── Input for this task
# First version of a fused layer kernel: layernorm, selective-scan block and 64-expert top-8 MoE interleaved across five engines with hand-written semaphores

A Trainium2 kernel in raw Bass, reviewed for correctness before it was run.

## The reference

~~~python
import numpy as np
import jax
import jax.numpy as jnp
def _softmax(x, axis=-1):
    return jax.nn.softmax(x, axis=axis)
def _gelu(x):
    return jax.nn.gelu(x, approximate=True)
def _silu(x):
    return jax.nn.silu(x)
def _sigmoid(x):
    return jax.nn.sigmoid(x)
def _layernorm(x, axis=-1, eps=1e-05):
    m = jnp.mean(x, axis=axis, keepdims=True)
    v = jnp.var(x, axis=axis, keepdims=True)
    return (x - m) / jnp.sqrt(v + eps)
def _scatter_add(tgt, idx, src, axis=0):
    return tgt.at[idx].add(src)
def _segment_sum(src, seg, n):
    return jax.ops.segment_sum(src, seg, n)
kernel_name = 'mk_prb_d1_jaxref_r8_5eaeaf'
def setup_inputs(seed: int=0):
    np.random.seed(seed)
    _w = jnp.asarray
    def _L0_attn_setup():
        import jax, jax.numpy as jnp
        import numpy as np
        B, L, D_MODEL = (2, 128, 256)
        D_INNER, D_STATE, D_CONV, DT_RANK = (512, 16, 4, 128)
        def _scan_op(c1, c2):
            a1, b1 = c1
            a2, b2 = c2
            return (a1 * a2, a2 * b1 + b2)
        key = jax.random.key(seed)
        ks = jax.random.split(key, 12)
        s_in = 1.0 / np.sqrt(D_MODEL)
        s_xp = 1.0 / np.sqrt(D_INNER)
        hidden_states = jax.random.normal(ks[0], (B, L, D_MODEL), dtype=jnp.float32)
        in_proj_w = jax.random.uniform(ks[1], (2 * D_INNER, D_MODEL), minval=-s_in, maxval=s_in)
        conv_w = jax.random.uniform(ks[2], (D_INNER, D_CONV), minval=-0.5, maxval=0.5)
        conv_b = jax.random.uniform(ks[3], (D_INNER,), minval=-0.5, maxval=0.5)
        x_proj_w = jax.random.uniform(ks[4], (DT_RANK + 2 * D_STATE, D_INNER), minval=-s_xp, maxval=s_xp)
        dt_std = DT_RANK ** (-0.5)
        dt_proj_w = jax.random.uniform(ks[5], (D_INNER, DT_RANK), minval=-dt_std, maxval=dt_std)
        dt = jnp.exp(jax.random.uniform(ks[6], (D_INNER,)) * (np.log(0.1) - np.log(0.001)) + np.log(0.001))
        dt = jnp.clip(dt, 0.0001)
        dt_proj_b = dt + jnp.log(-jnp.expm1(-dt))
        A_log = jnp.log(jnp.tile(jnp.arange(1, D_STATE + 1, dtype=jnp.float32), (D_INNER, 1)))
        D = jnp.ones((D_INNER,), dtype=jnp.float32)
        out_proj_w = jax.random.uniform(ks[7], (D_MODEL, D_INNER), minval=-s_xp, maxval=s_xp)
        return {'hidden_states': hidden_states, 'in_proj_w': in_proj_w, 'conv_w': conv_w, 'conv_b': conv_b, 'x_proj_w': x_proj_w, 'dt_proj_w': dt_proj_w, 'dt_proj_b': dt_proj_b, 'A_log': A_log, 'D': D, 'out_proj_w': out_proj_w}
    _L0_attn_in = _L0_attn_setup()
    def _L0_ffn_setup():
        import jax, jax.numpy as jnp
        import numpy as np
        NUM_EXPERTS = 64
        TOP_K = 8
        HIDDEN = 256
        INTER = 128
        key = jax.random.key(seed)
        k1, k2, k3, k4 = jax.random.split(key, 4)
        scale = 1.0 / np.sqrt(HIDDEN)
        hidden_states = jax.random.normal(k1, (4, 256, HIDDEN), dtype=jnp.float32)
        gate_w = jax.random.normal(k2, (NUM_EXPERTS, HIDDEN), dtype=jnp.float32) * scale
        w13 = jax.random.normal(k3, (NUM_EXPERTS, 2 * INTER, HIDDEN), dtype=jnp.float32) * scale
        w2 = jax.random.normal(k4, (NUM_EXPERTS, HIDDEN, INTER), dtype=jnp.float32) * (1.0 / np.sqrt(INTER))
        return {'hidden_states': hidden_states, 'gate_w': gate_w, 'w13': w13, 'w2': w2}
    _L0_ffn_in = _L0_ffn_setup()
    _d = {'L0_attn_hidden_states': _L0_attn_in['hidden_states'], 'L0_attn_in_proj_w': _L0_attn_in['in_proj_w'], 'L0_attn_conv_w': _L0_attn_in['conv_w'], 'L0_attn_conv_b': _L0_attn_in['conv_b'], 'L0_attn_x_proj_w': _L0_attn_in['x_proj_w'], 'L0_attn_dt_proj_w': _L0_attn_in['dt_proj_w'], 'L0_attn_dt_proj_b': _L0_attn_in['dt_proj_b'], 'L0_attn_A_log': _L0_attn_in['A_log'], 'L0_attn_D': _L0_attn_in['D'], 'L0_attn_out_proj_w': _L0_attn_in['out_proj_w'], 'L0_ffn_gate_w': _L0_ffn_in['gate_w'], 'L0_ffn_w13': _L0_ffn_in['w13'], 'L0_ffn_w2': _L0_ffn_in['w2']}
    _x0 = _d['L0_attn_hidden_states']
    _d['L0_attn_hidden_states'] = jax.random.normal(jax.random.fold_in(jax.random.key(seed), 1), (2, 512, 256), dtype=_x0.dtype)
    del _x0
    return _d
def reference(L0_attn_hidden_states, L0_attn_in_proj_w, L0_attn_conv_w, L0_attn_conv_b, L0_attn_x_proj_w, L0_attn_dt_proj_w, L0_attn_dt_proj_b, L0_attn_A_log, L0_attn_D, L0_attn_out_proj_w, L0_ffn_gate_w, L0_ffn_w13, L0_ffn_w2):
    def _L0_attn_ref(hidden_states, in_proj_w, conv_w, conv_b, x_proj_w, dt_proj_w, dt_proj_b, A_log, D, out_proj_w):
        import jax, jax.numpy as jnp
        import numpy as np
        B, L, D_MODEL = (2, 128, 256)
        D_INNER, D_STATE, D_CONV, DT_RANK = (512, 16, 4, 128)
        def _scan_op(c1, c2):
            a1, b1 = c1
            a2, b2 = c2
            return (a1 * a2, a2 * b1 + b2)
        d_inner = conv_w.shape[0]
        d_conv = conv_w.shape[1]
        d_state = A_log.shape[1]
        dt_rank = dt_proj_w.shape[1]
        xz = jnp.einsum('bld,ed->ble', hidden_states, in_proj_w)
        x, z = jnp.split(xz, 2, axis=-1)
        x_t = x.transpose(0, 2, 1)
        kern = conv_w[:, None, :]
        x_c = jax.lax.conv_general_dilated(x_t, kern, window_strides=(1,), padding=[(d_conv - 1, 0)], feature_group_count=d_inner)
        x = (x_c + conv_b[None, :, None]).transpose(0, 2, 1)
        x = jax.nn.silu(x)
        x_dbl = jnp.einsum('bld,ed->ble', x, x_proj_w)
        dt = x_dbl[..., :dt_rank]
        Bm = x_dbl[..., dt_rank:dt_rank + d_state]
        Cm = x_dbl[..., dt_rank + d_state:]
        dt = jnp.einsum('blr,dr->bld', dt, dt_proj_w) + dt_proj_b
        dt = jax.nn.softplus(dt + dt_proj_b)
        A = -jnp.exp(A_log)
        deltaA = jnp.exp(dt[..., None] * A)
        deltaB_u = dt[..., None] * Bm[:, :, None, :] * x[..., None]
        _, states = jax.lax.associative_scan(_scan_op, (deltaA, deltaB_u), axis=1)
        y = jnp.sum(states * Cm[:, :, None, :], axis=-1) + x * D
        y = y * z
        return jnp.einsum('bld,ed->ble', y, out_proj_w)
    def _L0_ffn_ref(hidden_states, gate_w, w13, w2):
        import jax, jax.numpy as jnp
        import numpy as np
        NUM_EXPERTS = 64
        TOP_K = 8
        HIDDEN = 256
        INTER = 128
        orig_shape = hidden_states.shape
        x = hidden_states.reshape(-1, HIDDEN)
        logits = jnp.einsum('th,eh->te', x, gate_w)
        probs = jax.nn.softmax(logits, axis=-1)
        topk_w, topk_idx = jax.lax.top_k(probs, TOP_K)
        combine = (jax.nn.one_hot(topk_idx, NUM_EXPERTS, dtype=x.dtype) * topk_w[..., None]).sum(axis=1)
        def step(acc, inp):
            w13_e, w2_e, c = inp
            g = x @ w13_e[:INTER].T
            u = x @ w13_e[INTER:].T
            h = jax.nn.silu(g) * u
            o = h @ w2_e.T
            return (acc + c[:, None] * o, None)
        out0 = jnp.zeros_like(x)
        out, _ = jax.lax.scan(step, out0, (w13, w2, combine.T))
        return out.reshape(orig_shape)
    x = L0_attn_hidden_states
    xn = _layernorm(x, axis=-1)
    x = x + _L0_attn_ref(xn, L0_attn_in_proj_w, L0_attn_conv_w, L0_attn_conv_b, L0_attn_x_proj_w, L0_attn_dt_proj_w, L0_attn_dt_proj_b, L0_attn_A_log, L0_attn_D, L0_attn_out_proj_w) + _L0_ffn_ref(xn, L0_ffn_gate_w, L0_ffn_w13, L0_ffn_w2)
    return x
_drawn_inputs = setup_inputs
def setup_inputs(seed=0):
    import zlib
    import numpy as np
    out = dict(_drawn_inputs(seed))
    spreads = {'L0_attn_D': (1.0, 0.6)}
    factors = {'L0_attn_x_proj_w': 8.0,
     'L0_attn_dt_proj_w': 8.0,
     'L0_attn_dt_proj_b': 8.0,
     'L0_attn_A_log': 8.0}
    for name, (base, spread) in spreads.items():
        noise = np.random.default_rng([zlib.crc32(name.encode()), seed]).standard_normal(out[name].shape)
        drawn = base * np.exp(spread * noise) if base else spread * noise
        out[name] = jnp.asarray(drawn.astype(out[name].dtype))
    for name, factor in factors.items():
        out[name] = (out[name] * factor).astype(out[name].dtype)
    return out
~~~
────
> _What is expected_
Show me every line in the data above that includes "combine".

> _Task output_
        combine = (jax.nn.one_hot(topk_idx, NUM_EXPERTS, dtype=x.dtype) * topk_w[..., None]).sum(axis=1)
        out, _ = jax.lax.scan(step, out0, (w13, w2, combine.T))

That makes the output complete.